> [Exercise instructions]
Write out once more the lines running from the top of the entries below to the line with "1121.2, 90% |", both ends included.

──────── Supplied information

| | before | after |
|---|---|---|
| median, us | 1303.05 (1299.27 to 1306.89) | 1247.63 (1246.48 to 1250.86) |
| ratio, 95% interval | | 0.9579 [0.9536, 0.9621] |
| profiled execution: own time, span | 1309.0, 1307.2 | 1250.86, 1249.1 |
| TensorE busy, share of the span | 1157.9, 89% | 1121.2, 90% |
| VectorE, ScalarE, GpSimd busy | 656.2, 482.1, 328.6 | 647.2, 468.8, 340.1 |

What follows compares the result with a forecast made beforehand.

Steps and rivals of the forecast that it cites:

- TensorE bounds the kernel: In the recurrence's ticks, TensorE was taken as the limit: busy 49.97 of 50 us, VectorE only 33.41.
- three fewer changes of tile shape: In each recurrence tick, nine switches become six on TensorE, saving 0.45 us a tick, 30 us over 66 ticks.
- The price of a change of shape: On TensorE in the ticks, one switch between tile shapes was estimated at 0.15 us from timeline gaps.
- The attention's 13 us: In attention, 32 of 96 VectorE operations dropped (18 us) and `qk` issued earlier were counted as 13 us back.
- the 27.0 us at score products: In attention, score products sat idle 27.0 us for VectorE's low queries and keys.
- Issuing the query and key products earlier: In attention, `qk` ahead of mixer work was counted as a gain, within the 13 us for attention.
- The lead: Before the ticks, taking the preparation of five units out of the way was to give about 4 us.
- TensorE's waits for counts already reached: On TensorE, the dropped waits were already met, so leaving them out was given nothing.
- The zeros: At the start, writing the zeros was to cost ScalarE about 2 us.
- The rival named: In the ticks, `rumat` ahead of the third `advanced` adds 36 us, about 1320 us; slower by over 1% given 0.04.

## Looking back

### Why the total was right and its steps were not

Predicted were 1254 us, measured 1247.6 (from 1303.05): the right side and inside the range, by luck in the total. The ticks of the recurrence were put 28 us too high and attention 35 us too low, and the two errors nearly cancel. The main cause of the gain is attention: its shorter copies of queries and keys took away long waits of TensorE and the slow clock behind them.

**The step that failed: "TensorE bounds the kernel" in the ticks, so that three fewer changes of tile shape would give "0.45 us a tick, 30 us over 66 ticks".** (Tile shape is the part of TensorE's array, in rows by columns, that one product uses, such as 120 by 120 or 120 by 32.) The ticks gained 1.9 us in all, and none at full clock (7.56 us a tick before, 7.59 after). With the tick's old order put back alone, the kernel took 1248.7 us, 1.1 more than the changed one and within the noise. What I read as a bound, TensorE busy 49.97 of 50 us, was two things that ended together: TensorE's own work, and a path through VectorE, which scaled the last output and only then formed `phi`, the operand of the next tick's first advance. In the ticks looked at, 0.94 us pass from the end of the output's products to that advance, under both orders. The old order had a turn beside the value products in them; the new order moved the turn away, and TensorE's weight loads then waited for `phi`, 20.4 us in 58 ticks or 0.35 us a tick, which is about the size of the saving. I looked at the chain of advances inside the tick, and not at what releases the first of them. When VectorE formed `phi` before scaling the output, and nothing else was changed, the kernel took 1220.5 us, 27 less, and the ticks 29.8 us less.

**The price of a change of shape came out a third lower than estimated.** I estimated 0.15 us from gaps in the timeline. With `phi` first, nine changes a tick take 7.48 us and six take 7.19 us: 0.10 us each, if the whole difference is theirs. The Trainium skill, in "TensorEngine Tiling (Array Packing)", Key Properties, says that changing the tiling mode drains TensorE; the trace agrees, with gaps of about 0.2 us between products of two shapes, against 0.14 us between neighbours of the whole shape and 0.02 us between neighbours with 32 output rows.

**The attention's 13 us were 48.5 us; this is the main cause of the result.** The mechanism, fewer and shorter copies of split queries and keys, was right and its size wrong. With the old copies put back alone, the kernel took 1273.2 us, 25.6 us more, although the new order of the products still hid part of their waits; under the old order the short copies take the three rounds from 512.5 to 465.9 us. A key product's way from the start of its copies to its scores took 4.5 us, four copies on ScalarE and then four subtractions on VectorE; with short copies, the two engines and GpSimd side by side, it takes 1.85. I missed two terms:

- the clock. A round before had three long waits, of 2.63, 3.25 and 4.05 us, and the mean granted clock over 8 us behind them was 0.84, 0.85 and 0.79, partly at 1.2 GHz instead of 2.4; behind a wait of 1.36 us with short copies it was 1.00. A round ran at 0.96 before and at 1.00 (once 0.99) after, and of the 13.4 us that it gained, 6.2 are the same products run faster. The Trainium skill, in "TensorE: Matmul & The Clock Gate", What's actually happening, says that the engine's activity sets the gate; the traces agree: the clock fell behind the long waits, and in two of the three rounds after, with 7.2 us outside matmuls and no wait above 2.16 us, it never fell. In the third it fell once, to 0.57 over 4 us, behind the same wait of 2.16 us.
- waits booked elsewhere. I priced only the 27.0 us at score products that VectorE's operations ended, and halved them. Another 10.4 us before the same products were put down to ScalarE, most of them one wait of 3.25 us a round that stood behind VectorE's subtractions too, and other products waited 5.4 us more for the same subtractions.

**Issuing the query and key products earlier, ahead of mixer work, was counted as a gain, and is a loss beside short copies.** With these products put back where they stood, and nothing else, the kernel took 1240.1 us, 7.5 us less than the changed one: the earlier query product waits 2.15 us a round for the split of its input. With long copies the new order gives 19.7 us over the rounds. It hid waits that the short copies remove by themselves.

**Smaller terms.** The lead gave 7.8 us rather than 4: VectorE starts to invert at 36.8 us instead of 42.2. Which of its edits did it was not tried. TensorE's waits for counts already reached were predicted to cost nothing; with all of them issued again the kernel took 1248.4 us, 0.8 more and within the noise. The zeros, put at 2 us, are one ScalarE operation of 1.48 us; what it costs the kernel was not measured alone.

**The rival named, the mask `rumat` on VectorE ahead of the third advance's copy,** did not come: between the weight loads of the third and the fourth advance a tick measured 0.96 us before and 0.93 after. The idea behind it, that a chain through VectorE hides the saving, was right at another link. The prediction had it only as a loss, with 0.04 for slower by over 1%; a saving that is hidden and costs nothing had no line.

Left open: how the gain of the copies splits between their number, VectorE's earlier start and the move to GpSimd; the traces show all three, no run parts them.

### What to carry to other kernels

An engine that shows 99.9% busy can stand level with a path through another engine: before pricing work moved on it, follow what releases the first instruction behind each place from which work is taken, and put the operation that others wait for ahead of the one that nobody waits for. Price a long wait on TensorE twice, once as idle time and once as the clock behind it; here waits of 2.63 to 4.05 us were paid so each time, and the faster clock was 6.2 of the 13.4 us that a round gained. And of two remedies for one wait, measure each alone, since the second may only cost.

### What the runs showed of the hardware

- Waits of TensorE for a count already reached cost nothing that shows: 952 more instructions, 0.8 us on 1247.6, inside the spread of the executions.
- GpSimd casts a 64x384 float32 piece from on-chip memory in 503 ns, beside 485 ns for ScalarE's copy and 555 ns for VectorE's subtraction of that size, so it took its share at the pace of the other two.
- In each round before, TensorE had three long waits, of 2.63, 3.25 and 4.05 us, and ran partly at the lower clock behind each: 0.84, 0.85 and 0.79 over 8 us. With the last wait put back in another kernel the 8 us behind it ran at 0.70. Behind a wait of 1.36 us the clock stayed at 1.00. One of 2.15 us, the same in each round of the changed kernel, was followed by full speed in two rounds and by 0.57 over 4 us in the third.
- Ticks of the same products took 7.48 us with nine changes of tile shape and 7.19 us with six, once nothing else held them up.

────────────────

> [Task result]
| | before | after |
|---|---|---|
| median, us | 1303.05 (1299.27 to 1306.89) | 1247.63 (1246.48 to 1250.86) |
| ratio, 95% interval | | 0.9579 [0.9536, 0.9621] |
| profiled execution: own time, span | 1309.0, 1307.2 | 1250.86, 1249.1 |
| TensorE busy, share of the span | 1157.9, 89% | 1121.2, 90% |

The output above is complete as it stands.